Но дерзость всего замысла с риском потерять зря время, с пожертвованиями уже написанного варианта романа проявилась в намерении, лаконично обозначенном простым глаголом: ИЗОБРАЗИТЬ.
Изобразить своего демона — вслед за великими мастерами, дерзнувшими запечатлеть те силы и стихии, которыми они были одержимы, — это была достойная цель. «Тогда какой-то злобный гений / Стал тайно навещать меня. / Печальны были наши встречи: / Его улыбка, чудный взгляд, / Его язвительные речи / Вливали в душу хладный яд...» Об этом, вероятно, и следовало бы написать Каткову, если бы в деловом письме был уместен возвышенный поэтический слог. Но не решаясь на бо'льшую откровенность, Достоевский все же намекнул:
«Это и русское, и типическое лицо...»
Суть дела, однако, состояла в том, что ассоциации с демонскими предшественниками были как раз крайне нежелательны — нельзя было никому подражать и никого повторять. Следовало воздержаться от романтических штампов и байронических отвлеченностей. Человеческая судьба и романная история героя должны были быть слиты с судьбой и историей автора — в этом и заключался глубинный смысл и з о б ражен и я демона.

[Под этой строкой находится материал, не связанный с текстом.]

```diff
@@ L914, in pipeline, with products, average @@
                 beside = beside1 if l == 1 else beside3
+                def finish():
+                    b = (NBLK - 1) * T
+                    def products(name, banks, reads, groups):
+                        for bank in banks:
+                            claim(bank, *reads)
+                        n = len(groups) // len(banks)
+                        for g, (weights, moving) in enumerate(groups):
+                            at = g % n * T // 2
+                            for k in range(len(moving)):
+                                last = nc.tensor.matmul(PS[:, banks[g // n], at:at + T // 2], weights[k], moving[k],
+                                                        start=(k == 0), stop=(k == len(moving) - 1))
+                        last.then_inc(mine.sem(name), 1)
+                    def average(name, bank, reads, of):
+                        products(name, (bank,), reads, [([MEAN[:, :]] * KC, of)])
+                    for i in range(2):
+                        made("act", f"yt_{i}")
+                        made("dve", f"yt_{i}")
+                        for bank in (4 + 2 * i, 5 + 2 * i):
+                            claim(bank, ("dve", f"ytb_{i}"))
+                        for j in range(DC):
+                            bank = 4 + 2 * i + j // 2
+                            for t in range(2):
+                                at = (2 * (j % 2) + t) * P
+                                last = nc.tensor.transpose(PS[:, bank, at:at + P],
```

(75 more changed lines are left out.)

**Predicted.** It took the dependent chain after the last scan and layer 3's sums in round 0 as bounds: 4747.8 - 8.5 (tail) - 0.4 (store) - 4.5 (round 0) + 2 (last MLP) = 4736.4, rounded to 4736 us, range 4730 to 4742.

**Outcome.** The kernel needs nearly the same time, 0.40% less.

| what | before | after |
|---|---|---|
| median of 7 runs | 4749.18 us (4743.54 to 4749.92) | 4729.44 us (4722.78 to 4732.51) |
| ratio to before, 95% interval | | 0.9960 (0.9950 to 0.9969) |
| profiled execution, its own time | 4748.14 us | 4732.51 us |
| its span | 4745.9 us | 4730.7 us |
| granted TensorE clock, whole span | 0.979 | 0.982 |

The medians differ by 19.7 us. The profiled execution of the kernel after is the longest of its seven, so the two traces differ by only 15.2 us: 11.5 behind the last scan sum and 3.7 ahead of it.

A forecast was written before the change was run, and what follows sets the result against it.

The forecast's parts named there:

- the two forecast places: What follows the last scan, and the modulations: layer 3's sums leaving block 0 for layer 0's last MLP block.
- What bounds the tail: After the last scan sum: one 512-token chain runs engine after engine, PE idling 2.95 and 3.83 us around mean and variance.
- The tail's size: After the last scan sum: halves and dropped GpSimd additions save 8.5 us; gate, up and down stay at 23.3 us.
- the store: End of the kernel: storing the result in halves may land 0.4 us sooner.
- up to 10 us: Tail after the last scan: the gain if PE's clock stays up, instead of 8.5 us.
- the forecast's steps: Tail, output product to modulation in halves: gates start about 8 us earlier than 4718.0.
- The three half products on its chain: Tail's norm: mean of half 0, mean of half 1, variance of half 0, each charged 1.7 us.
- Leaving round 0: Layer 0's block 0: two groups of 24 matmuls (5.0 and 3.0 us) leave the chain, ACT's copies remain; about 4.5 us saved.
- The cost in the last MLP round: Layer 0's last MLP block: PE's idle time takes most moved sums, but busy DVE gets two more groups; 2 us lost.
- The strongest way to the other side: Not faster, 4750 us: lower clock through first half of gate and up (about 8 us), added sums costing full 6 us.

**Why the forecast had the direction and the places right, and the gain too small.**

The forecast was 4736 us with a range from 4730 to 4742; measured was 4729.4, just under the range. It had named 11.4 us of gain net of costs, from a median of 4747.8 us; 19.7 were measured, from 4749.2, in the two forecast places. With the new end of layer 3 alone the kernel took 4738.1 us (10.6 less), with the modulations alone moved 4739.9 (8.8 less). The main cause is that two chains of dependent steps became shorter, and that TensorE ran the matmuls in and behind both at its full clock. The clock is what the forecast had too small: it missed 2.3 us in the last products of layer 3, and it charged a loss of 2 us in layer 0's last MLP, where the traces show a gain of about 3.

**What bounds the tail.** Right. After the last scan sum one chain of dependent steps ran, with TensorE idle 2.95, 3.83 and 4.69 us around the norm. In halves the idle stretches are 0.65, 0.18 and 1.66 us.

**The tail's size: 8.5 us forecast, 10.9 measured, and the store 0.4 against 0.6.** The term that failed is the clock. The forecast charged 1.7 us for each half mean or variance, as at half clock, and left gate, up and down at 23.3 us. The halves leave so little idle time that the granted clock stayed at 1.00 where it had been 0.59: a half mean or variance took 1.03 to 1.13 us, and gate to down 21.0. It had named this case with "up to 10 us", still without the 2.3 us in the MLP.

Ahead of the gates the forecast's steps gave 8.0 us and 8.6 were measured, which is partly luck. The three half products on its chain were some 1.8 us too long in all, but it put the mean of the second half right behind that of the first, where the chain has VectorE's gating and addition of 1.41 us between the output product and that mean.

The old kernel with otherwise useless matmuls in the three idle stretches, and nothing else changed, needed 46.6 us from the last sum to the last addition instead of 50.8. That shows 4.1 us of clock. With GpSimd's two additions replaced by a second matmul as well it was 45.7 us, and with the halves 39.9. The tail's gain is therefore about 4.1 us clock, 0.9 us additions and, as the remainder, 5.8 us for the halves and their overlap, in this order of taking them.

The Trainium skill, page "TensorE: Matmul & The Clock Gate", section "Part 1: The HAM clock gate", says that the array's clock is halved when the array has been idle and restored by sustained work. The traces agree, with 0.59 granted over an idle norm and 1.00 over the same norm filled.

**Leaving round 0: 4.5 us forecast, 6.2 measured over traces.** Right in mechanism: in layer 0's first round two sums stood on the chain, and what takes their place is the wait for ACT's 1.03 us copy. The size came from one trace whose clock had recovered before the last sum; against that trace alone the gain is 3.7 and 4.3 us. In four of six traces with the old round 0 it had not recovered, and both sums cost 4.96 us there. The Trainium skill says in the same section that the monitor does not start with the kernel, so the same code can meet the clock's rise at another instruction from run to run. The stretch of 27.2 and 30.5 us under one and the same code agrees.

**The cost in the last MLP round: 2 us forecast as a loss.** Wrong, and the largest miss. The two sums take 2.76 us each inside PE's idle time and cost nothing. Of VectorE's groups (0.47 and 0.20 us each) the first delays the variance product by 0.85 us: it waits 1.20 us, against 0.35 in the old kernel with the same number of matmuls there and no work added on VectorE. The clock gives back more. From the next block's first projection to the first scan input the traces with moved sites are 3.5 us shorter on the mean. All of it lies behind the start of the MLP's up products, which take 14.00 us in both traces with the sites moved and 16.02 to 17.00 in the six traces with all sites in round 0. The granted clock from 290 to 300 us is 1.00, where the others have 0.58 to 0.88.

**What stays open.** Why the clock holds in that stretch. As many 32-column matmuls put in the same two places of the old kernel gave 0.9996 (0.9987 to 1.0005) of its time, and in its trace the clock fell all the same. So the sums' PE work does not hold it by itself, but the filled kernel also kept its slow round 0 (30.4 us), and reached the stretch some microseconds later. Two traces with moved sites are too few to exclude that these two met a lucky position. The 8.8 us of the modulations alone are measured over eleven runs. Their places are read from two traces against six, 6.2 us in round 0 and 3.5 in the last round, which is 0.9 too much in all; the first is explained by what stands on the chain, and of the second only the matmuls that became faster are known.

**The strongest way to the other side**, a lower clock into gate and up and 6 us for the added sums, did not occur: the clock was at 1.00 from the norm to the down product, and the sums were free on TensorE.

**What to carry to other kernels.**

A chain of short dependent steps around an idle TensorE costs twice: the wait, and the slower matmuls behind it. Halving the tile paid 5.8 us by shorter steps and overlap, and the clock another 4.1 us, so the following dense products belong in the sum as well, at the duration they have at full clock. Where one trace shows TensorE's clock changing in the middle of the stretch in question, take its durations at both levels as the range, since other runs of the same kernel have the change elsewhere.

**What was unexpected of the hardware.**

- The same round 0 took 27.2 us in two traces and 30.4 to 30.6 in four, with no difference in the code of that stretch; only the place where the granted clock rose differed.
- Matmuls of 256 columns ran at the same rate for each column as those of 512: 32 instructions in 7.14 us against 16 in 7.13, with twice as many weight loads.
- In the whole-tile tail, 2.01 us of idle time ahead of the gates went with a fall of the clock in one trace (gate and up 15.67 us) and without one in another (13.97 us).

Понимая, задача какой сложности встала перед ним, Достоевский не скрывал, как грустно ему будет, если лицо не удастся или выйдет ходульным. «Что-то говорит мне, что я с этим характером справлюсь. Не объясняю его теперь в подробности; боюсь сказать не то, что надо. Замечу одно: весь этот характер записан у меня сценами, действием, а не рассуждениями; стало быть, есть надежда, что выйдет лицо».
Все сошлось в дерзновенном решении справиться с демоном, изобразив его. Чтобы освободиться от демона — если только это входило в намерения Достоевского — следовало творчески овладеть им.
Автору и герою предстояло помериться силами. Тот факт, что формально герой находился как бы в полной авторской власти, не делал поединок легче.